Only some lines are wanted. Transcribe, exactly, the lines below from the line with "5. Steady round i=8." up to and including the line with "6. Halved counts.".

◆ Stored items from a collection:
..............................

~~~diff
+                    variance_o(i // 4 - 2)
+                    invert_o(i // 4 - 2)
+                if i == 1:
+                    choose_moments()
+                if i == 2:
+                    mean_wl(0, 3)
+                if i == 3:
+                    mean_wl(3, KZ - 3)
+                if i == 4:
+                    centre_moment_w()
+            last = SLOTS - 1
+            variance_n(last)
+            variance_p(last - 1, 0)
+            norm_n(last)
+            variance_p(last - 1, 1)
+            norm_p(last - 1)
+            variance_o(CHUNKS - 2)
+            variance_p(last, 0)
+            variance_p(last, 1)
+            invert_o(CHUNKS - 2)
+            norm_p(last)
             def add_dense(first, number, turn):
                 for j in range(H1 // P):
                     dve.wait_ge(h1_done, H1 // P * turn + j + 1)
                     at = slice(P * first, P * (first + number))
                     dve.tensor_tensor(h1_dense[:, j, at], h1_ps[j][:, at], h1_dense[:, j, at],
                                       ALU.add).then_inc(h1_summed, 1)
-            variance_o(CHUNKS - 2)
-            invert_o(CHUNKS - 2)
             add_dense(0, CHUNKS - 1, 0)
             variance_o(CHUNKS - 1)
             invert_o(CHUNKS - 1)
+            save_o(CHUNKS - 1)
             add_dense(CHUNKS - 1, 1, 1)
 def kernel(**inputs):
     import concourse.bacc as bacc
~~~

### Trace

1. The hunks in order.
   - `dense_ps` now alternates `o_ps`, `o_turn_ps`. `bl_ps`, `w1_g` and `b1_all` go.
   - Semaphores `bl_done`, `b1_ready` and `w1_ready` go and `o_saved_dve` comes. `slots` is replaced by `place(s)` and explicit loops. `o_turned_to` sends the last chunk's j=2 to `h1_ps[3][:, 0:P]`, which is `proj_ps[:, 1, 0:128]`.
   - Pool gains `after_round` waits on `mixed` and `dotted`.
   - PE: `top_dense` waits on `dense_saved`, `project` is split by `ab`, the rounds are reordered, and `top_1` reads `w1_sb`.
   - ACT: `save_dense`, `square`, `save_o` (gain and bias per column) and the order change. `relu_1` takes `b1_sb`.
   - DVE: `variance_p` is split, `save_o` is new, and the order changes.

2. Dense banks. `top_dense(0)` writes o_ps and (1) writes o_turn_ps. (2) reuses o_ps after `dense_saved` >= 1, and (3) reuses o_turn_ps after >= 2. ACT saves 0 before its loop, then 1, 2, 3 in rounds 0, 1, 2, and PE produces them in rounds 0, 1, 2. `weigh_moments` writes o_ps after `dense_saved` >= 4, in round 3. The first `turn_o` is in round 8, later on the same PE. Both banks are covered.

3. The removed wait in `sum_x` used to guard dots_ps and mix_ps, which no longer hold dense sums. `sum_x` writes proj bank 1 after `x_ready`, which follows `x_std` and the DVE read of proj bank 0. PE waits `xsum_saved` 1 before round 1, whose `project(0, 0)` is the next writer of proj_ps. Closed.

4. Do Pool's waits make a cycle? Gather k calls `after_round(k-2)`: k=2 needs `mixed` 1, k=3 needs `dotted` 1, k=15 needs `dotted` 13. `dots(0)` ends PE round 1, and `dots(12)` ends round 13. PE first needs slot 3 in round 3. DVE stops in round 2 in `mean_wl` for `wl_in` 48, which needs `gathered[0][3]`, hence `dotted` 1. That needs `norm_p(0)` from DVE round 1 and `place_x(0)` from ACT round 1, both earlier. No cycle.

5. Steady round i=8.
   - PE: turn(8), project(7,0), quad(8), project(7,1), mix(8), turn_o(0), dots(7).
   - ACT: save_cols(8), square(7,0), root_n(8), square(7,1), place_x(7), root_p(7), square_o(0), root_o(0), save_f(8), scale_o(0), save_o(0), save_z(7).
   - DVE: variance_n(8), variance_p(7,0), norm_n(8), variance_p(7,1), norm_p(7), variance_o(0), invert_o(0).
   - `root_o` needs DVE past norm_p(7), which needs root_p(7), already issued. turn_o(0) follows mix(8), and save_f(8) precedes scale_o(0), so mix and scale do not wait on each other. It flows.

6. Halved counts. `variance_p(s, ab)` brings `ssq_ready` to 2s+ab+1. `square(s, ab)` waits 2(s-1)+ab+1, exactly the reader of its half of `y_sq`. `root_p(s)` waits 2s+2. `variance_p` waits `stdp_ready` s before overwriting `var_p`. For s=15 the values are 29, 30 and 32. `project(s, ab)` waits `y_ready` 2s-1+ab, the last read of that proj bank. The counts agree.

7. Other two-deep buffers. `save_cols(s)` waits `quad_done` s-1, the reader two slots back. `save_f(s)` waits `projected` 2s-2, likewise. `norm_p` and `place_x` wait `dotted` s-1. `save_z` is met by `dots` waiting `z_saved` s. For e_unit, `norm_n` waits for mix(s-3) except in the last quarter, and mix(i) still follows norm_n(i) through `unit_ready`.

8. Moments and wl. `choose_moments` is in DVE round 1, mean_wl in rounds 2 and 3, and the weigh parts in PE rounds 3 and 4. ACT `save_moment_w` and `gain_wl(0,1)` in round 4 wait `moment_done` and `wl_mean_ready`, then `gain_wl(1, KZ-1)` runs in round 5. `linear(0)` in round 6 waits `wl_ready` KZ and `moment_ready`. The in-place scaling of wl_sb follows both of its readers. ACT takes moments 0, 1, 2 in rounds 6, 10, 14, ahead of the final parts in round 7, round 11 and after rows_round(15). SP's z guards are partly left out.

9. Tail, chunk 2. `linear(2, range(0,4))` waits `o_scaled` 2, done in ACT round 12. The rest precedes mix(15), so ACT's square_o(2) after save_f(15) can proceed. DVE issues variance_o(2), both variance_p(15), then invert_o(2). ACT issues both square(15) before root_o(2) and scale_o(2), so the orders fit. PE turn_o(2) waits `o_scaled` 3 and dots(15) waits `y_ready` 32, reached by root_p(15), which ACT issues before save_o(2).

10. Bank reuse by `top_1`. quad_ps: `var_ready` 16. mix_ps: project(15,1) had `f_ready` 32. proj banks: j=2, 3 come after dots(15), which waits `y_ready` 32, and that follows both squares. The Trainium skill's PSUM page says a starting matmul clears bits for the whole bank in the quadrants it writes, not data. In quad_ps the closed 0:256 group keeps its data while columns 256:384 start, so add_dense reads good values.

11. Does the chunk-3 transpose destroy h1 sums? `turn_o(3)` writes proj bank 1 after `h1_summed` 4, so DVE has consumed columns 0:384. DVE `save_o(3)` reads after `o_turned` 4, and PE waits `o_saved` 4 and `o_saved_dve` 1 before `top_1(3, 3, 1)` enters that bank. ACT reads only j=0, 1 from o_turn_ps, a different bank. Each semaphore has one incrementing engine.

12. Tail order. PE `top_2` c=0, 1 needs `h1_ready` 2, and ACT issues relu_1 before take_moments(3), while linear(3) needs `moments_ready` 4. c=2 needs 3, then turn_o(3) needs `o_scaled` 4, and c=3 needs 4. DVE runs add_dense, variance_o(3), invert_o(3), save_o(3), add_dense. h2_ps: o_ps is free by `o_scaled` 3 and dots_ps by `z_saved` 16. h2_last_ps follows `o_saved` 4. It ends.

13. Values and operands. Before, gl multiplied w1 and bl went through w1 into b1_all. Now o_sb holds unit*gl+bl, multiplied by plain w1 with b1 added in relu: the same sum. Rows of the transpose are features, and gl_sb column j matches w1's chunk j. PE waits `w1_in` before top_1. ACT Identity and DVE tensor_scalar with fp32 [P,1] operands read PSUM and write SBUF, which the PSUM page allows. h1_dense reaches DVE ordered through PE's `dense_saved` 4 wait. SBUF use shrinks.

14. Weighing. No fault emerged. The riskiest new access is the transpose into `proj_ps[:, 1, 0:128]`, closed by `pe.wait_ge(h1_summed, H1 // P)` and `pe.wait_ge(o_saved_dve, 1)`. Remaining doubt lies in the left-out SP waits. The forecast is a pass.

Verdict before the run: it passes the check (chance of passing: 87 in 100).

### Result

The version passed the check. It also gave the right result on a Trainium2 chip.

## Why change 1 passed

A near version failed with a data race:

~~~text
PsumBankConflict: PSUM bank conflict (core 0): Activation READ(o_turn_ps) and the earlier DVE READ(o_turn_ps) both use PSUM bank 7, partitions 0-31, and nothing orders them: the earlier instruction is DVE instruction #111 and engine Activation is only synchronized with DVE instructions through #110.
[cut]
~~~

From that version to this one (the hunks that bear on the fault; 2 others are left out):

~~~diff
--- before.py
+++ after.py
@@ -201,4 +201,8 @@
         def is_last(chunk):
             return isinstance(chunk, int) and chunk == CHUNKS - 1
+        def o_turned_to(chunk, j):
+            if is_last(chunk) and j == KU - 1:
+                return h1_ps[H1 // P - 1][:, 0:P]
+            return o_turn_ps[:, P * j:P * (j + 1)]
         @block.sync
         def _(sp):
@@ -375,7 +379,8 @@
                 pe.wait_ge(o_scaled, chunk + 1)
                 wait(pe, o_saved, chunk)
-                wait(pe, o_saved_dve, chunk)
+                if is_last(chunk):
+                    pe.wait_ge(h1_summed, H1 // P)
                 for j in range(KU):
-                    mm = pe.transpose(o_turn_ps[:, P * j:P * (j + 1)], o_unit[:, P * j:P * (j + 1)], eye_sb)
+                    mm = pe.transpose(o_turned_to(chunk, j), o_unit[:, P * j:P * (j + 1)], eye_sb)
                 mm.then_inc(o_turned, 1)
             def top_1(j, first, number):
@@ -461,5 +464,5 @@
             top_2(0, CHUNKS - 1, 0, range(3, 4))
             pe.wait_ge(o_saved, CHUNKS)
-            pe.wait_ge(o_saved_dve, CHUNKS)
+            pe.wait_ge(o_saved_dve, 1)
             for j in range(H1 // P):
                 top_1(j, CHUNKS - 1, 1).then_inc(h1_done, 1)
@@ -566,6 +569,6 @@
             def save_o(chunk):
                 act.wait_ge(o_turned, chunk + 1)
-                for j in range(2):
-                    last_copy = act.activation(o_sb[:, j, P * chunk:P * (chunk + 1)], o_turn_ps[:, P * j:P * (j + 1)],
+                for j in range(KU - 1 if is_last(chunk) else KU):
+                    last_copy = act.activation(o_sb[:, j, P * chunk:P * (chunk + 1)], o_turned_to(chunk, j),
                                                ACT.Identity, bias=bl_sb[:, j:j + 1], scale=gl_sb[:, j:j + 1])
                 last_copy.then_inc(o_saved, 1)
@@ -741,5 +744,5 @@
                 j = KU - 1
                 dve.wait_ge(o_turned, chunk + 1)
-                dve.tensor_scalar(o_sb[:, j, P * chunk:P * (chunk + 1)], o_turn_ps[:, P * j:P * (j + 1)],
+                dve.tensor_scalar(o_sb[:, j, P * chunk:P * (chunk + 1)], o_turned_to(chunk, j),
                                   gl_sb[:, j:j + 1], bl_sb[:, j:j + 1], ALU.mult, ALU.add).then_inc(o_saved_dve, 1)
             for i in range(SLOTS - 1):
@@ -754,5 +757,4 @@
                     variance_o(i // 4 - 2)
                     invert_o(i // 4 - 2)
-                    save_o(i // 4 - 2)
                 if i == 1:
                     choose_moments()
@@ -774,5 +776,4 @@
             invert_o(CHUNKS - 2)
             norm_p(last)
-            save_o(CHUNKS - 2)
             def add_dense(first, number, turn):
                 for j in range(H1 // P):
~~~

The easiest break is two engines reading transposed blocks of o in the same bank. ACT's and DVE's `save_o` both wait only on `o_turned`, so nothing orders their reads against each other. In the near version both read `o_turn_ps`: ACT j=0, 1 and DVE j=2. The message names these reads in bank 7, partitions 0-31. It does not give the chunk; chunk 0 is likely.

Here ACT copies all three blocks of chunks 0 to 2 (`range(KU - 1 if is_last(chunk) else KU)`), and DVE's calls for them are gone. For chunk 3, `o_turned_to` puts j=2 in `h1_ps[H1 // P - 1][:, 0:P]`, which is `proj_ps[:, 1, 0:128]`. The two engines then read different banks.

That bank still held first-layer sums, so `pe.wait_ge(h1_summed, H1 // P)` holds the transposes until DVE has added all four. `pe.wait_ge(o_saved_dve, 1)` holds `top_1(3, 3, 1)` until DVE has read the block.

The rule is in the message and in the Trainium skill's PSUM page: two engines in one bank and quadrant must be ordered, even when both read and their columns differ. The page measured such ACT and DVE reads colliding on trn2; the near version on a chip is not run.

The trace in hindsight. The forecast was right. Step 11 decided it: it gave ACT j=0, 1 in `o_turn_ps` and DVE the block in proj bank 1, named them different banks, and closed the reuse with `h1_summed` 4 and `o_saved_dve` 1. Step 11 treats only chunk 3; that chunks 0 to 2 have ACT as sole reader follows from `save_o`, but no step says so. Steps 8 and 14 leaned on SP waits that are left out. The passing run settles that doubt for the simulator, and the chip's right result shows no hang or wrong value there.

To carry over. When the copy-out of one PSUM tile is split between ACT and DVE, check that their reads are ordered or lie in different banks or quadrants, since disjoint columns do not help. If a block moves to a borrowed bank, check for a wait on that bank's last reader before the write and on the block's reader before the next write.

..............................

◆ Answer for the task:
5. Steady round i=8.
   - PE: turn(8), project(7,0), quad(8), project(7,1), mix(8), turn_o(0), dots(7).
   - ACT: save_cols(8), square(7,0), root_n(8), square(7,1), place_x(7), root_p(7), square_o(0), root_o(0), save_f(8), scale_o(0), save_o(0), save_z(7).
   - DVE: variance_n(8), variance_p(7,0), norm_n(8), variance_p(7,1), norm_p(7), variance_o(0), invert_o(0).
   - `root_o` needs DVE past norm_p(7), which needs root_p(7), already issued. turn_o(0) follows mix(8), and save_f(8) precedes scale_o(0), so mix and scale do not wait on each other. It flows.

6. Halved counts. `variance_p(s, ab)` brings `ssq_ready` to 2s+ab+1. `square(s, ab)` waits 2(s-1)+ab+1, exactly the reader of its half of `y_sq`. `root_p(s)` waits 2s+2. `variance_p` waits `stdp_ready` s before overwriting `var_p`. For s=15 the values are 29, 30 and 32. `project(s, ab)` waits `y_ready` 2s-1+ab, the last read of that proj bank. The counts agree.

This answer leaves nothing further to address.